« Notre pays, le Togo, est un camp de concentration nazi, ce n’est plus un territoire indépendant. » L’armée est « une armée d’occupation ». Le régime est « barbare ». La gouvernance relève d’une « oligarchie militaro-clanique ». Le nombre de « Togolais assassinés par la France-Afrique (…) dépasse de loin le nombre de ceux qui sont tombés au Rwanda » pendant le génocide des Tutsi en 1994… Le 27 avril dernier, en trois minutes d’une courte intervention au micro d’une radio privée locale, l’ancien ministre Djimon Oré a salué à sa façon le 61e anniversaire de l’accession du pays à l’indépendance.
Interpellé deux jours après avoir tenus ces propos, le président du Front des patriotes pour la démocratie (FPD) a été placé dans la foulée en détention provisoire dans l’attente du procès qui s’est tenu ce mardi 18 mai, à l’issue duquel il a été condamné à deux ans de prison ferme pour « outrage aux autorités » et « diffusion de fausses nouvelles ».
Prestation jugée désastreuse
Depuis son incarcération, il avait obtenu le soutien de plusieurs personnalités de l’opposition. Selon Gnimdéwa Atakpama, qui conduisait une délégation de cadres de l’opposition, qui lui a rendu visite le 6 mai dans les locaux du Service central de recherche et d’investigations criminelles (SCRIC), Djimon Oré se disait « préparé à cela ». La peine qui lui a été infligée n’en a pas moins été jugée « trop lourde » par son avocat, Me Dieudonné Agbahé.

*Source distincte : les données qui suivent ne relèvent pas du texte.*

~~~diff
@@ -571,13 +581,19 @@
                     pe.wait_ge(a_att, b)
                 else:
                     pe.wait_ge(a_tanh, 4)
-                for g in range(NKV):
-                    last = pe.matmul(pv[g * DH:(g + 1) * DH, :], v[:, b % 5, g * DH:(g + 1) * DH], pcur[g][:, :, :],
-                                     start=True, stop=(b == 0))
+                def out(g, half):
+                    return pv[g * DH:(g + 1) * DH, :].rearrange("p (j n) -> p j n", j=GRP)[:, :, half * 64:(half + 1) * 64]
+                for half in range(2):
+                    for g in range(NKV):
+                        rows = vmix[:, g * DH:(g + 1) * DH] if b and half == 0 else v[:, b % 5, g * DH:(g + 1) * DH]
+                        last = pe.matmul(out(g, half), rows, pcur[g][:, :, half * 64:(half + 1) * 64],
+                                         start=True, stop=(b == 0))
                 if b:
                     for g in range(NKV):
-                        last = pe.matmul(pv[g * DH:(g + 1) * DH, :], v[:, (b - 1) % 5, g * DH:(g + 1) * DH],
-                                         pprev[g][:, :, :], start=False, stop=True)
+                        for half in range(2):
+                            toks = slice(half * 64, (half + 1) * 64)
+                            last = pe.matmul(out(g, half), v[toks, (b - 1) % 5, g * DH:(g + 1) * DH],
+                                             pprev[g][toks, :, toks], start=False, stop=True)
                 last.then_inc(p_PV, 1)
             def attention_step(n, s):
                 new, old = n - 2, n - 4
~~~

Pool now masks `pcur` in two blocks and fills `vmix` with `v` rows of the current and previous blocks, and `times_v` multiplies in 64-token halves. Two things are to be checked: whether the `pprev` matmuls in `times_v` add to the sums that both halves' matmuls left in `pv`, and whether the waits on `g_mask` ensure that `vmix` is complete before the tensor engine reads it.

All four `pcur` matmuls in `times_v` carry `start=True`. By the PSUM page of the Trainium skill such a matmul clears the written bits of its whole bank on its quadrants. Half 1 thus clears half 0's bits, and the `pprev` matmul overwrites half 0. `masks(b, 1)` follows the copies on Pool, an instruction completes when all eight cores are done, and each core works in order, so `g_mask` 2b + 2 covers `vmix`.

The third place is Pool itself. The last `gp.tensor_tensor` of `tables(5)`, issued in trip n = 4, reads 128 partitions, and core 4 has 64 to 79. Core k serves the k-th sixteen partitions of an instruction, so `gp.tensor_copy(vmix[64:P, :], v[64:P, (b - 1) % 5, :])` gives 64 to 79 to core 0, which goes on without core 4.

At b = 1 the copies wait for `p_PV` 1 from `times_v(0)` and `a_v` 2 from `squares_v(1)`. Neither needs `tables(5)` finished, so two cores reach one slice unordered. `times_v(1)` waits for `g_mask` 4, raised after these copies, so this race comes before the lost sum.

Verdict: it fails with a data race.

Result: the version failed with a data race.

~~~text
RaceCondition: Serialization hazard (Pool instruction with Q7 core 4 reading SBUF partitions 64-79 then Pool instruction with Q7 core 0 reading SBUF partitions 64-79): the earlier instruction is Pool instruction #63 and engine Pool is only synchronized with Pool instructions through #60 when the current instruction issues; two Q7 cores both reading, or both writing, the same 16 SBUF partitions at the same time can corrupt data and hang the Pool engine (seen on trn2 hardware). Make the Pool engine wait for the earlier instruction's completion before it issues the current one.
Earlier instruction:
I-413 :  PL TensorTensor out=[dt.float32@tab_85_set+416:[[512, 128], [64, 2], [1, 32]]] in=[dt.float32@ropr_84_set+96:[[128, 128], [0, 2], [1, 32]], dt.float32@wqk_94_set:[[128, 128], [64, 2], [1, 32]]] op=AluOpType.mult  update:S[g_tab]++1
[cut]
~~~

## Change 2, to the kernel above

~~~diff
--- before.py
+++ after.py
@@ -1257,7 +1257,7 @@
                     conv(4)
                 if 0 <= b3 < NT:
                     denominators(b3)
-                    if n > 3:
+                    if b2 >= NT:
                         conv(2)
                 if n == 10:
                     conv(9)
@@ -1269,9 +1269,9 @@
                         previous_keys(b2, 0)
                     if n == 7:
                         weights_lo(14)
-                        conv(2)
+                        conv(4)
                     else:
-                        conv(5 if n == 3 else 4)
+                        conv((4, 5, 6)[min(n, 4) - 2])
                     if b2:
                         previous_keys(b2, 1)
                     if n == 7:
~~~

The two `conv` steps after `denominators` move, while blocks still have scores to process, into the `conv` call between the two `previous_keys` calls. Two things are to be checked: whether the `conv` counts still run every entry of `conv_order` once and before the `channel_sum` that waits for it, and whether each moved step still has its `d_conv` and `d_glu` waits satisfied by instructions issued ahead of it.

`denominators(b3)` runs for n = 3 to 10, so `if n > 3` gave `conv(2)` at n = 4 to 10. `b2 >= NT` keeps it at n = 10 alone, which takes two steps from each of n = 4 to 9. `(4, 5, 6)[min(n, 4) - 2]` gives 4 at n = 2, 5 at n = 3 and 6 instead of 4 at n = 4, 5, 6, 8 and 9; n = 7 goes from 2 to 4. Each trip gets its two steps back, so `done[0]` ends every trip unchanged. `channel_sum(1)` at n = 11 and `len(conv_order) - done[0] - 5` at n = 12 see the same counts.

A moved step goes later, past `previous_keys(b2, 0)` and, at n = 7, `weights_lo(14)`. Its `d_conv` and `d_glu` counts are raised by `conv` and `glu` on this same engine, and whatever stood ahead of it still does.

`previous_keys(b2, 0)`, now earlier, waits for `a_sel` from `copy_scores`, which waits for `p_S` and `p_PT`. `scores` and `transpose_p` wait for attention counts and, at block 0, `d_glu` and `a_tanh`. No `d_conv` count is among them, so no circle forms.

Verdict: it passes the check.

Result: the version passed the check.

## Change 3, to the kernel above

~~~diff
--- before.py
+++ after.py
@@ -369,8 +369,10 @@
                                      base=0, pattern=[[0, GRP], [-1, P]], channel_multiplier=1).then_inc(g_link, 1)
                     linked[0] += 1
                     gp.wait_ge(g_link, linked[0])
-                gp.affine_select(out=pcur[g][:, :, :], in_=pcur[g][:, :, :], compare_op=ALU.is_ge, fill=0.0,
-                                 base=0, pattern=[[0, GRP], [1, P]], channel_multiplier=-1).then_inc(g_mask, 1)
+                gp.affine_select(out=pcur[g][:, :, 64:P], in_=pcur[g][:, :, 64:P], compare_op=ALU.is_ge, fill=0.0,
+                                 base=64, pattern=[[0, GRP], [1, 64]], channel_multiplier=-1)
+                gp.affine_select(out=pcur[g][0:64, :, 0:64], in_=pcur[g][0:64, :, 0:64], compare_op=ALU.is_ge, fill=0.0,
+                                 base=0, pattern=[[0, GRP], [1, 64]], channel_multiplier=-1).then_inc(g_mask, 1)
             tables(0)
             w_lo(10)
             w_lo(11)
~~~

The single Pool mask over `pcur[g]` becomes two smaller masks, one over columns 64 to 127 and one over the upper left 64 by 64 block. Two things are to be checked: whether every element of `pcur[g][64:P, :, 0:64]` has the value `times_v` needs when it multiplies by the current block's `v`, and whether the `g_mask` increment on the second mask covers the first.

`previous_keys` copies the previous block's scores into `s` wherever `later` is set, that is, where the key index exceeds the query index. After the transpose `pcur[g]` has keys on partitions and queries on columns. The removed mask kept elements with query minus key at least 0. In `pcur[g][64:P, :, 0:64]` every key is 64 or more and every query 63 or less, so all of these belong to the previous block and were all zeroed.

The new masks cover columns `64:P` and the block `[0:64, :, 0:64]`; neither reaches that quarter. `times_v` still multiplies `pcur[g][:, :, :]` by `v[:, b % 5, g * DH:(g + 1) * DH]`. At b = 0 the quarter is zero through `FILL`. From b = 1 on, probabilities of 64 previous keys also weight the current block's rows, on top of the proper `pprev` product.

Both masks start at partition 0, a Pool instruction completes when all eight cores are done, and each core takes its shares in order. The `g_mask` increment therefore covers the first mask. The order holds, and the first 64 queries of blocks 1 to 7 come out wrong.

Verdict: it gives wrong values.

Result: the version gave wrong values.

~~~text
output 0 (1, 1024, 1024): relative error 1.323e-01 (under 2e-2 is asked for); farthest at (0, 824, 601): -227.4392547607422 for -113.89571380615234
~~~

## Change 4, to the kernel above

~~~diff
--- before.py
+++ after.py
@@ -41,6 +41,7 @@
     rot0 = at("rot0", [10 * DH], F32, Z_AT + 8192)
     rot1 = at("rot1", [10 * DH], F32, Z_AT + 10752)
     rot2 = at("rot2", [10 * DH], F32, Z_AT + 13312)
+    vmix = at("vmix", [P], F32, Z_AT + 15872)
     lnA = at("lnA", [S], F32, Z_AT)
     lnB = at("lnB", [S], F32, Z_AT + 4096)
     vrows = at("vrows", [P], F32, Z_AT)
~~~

Le quadra, qui s’est forgé une réputation d’opposant tonitruant, a pourtant passé plusieurs années dans les couloirs du pouvoir. Entre 2010 et 2013, il a été ministre de la Communication au sein des gouvernements de Gilbert Houngbo et Arthème Ahoomey-Zunu, par la grâce de l’accord politique historique signé alors entre le défunt Rassemblement du peuple togolais (RPT, devenu Unir), le parti au pouvoir, et l’Union des forces du changement (UFC), dirigé par Gilchrist Olympio.
Il boycotte certaines séances, quitte parfois la salle de plénière avec pertes et fracas
Djimon Oré est alors un proche de ce dernier. Il lui doit notamment d’avoir été reconduit après la démission du gouvernement Houngbo, alors que ses premiers pas en tant que ministre de la Communication avaient été pour le moins difficiles.
Le 29 mai 2010, sa première apparition sur les écrans de la télévision publique pour la traditionnelle lecture du communiqué du conseil de ministre qui venait de se terminer avait en effet été jugé si désastreuse qu’il n’était par la suite plus reparu. D’autres ministres avaient finalement été désignés pour prendre le relai pour ce compte-rendu télévisé.
Coups d’éclat
Le piètre résultat du parti aux législatives de 2013, passé de 27 à 3 députés, et la crise interne qui allait suivre au sein de l’UFC a cependant accéléré les choses. Djimon Oré, élu dans sa circonscription natale d’Est-Mono, prend la tête de la fronde contre Gilchrist Olympio.
Les dissidents réclament une renégociation de l’accord qui lie le parti à la formation de Faure Gnassingbé. Oré prend alors ses distances avec Olympio et avec la ligne de l’UFC, dont il prend de plus en plus régulièrement le contre-pied dans ses interventions publiques. Il finira par être exclu de l’UFC et, en 2014, par créer son propre parti, le FPD. Siégeant alors en tant que non inscrit à l’Assemblée nationale, il y multiplie les coups d’éclat. Il boycotte certaines séances, quitte parfois la salle de plénière avec pertes et fracas.
Ses sorties médiatiques ne sont qu’informations infondées et diffamation. Il tient des propos dangereux
« Le régime RPT-Unir est une dictature militaire clanique. Djimon Oré fait le même constat. Il l’exprime librement conformément à la Constitution togolaise qui garantit à tous la liberté d’opinion et d’expression », a estimé l’Alliance nationale pour le changement de Jean-Pierre Fabre, ancien allié au sein de l’UFC.
« Depuis son éviction du gouvernement, Djimon Oré est aigri. Ses sorties médiatiques ne sont qu’informations infondées, diffamations et remises en cause du vivre-ensemble dans le pays. Il tient des propos dangereux », accuse au contraire un cadre du parti au pouvoir, qui n’a pas officiellement souhaité réagir à la condamnation.